7. Non-Compliance Constitutes Misconduct

7.1

What is required when there is non-compliance?

Whenever an FCOI is not identified or managed in a timely manner, including:

  • Failure by the Investigator to disclose a Significant Financial Interest that is determined by the Institution to constitute a Financial Conflict of Interest;
  • Failure by the Institution to review or manage such a Financial Conflict of Interest; or
  • Failure by the Investigator to comply with a Financial Conflict of Interest management plan;

The University must conduct a Retrospective Review within 120 days of determining non-compliance.  

7.2

Non-compliance constitutes misconduct.
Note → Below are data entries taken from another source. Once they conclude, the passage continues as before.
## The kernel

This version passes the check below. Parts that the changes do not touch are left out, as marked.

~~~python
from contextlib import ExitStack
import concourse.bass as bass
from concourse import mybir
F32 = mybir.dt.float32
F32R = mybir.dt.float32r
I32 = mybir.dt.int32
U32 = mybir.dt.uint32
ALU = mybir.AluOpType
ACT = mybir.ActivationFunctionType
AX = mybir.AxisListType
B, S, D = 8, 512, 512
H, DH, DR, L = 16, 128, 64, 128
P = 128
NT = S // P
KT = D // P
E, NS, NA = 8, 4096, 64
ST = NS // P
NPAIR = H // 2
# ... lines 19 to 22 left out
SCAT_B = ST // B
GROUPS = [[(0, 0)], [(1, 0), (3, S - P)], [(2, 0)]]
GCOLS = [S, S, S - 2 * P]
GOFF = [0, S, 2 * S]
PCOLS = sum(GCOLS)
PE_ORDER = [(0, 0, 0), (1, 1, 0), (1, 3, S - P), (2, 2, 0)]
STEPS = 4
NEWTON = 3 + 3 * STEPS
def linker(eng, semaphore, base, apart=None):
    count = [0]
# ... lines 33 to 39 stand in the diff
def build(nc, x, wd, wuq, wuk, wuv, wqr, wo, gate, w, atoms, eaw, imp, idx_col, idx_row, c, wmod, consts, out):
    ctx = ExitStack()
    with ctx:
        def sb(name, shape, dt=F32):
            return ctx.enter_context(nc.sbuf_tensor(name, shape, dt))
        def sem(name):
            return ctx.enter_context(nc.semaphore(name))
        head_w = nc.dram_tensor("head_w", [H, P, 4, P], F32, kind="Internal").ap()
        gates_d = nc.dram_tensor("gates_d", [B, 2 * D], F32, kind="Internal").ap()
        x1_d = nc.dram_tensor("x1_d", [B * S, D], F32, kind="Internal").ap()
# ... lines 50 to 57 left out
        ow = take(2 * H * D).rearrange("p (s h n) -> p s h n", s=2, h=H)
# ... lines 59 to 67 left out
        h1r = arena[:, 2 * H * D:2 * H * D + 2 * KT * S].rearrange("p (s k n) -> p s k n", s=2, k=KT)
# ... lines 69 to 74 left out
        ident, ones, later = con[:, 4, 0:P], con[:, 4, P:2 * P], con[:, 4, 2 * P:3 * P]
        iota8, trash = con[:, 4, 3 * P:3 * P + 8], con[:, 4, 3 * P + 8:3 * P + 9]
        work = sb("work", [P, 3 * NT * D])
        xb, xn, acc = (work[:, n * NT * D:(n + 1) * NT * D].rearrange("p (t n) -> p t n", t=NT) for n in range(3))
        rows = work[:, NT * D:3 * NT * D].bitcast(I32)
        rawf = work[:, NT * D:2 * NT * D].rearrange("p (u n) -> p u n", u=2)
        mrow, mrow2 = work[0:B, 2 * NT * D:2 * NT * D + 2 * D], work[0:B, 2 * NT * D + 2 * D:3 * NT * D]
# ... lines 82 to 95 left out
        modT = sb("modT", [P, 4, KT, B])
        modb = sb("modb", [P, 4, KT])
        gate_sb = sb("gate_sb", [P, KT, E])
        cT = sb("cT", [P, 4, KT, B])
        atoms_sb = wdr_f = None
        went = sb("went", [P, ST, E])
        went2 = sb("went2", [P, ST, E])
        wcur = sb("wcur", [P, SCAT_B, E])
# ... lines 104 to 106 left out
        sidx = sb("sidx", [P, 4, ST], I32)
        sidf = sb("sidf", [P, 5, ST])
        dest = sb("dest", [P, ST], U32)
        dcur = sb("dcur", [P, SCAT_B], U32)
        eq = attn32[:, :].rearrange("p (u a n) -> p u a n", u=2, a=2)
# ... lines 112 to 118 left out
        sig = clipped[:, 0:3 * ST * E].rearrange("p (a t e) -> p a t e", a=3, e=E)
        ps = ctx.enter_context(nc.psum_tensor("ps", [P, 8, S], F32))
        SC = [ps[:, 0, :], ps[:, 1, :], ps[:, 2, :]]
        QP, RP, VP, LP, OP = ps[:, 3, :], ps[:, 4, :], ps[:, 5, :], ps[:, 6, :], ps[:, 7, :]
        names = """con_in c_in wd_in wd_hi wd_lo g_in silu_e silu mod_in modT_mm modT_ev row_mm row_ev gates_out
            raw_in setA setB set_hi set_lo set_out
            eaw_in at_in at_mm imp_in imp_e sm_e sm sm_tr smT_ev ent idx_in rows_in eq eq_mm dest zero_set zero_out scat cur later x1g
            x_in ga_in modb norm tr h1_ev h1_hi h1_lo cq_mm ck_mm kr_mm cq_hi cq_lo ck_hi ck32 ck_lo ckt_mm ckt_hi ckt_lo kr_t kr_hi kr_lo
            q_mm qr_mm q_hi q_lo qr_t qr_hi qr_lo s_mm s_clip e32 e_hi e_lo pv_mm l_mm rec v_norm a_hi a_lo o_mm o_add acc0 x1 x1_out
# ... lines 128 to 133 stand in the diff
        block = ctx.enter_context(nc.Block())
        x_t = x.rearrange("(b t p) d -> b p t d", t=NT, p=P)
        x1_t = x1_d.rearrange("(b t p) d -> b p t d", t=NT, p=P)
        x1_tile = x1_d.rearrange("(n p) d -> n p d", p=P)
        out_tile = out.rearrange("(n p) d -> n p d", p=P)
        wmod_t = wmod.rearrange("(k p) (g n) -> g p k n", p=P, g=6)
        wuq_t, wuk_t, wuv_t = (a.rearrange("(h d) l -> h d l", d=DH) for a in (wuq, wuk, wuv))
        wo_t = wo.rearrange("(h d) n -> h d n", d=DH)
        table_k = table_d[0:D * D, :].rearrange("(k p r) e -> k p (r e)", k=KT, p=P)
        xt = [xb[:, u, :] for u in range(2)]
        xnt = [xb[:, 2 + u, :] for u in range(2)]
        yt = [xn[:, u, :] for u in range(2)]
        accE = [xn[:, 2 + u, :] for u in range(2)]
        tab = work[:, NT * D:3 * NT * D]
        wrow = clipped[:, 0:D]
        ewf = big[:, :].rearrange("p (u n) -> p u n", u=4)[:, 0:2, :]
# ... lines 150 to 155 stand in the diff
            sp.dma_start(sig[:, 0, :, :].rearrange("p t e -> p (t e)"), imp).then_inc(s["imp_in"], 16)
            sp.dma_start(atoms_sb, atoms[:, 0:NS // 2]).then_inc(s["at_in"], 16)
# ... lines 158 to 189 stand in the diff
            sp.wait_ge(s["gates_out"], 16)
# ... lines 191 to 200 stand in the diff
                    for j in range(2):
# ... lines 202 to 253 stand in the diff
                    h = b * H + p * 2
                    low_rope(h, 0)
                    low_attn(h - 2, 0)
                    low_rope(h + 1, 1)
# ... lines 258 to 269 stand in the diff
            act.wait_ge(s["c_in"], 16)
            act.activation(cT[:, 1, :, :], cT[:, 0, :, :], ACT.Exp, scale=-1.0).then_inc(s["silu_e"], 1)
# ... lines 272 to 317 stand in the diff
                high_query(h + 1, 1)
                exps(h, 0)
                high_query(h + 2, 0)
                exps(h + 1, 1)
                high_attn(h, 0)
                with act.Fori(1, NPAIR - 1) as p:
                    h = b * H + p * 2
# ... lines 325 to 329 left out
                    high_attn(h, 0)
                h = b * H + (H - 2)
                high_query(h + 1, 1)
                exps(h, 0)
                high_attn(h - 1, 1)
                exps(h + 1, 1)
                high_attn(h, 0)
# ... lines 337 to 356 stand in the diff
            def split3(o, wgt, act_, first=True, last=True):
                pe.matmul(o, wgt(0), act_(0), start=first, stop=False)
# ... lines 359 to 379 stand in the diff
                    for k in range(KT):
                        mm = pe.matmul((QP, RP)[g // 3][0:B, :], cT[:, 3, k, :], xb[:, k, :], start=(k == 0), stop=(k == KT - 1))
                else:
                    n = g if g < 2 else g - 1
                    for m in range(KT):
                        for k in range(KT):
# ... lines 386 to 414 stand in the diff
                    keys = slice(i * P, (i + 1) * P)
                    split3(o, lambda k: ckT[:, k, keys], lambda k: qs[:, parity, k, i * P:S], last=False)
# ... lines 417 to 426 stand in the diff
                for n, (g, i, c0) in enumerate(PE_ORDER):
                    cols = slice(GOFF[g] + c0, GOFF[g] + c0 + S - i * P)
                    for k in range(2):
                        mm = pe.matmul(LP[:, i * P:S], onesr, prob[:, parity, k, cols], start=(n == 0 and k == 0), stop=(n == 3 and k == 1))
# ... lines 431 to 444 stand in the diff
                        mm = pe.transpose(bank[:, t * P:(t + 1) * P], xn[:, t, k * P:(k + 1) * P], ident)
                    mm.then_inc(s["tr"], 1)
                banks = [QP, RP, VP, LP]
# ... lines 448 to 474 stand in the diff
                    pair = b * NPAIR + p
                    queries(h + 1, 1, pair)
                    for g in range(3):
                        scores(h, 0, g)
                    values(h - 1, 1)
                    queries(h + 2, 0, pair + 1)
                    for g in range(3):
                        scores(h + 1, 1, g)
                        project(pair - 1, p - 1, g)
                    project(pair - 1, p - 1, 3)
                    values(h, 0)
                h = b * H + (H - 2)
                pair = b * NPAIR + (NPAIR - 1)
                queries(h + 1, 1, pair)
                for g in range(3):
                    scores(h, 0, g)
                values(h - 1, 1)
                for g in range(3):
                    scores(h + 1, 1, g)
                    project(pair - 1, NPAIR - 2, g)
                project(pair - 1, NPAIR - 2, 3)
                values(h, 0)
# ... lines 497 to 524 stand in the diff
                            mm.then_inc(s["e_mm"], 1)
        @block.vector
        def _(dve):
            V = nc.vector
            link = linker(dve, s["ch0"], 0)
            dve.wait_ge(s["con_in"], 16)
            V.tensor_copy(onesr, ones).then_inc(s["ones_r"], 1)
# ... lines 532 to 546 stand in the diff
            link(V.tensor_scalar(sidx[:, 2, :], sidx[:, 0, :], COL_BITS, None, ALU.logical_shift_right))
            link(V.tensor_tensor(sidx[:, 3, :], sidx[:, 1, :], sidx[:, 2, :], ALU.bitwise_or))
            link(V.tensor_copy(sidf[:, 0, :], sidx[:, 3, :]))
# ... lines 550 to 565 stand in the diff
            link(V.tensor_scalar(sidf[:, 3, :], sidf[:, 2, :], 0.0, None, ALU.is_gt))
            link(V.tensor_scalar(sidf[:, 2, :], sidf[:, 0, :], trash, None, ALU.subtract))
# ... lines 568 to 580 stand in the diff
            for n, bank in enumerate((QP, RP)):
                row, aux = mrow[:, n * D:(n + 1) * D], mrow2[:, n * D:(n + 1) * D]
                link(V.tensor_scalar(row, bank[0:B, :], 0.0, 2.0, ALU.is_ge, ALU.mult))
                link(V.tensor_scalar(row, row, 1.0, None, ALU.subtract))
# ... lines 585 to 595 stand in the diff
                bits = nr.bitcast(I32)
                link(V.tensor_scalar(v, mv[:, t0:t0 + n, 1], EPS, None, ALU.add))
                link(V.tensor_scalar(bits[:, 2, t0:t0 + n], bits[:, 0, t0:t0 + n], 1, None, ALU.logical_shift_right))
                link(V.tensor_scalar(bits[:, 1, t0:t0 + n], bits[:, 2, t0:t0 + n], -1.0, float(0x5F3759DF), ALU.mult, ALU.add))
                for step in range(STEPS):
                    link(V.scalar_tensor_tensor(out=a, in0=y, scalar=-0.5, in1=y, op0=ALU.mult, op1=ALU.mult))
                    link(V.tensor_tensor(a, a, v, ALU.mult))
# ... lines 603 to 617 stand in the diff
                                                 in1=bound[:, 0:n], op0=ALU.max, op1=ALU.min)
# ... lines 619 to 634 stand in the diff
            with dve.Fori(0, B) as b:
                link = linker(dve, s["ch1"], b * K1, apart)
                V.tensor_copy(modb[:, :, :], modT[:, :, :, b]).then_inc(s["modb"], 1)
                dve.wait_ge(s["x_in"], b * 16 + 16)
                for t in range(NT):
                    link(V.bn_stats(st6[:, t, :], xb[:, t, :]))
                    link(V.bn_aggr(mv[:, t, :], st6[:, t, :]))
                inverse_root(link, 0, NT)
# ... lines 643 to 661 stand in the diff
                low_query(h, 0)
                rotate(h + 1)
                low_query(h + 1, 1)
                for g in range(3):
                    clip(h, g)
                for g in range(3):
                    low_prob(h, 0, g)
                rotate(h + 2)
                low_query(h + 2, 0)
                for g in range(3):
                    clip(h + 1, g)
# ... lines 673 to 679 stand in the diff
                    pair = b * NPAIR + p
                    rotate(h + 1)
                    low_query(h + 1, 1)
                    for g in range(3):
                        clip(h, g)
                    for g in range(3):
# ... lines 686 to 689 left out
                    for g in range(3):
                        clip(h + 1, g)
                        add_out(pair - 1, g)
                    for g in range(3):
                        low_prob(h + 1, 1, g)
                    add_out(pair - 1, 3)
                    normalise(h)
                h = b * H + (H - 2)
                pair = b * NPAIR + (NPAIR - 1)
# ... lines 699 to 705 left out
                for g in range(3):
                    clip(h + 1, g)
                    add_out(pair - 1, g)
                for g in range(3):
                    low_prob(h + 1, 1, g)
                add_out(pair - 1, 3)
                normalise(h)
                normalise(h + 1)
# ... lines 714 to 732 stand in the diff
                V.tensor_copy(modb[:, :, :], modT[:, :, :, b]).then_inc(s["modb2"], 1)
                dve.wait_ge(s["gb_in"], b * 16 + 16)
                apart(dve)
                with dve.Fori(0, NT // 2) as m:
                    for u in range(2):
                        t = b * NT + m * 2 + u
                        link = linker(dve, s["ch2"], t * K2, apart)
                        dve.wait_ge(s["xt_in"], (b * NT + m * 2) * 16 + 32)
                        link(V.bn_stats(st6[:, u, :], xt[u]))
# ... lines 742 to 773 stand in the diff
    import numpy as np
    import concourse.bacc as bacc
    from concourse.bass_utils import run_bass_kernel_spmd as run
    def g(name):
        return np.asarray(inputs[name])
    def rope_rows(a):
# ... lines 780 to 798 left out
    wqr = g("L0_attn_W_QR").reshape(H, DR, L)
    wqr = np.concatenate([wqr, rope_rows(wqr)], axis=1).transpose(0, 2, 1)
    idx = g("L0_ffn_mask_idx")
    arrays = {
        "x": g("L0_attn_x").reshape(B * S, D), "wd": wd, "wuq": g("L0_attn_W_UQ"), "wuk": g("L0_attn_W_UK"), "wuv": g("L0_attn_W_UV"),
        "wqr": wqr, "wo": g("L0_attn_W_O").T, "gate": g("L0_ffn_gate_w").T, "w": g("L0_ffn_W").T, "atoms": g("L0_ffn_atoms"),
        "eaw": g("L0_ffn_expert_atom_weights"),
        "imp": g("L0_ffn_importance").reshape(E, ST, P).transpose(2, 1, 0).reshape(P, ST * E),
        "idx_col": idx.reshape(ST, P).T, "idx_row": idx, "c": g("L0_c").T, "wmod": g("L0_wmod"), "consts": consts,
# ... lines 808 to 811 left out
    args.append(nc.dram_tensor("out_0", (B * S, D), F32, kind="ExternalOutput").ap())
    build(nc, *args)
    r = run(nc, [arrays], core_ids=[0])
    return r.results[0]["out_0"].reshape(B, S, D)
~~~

In the event of non-compliance, the University may initiate actions under applicable collective and other agreements or University Policy.

7.3

Retrospective Review and Mitigation: Whenever the University identifies a SFI that was not disclosed in a timely fashion by an Investigator or, for whatever reason, was not previously reviewed by the institution during an ongoing PHS-funded project (including but not limited to when the SFI was not reviewed in a timely fashion or reported by a Subrecipient):

Step 1: the designated official shall, within sixty (60) days determine whether:

  • the disclosures relate to PHS funding; and an Investigator’s SFI is related to PHS-funded research when the Designated Official reasonably determines that the SFI:
    • could be affected by the PHS-funded research; or
    • is an entity whose financial interest could be affected by the research.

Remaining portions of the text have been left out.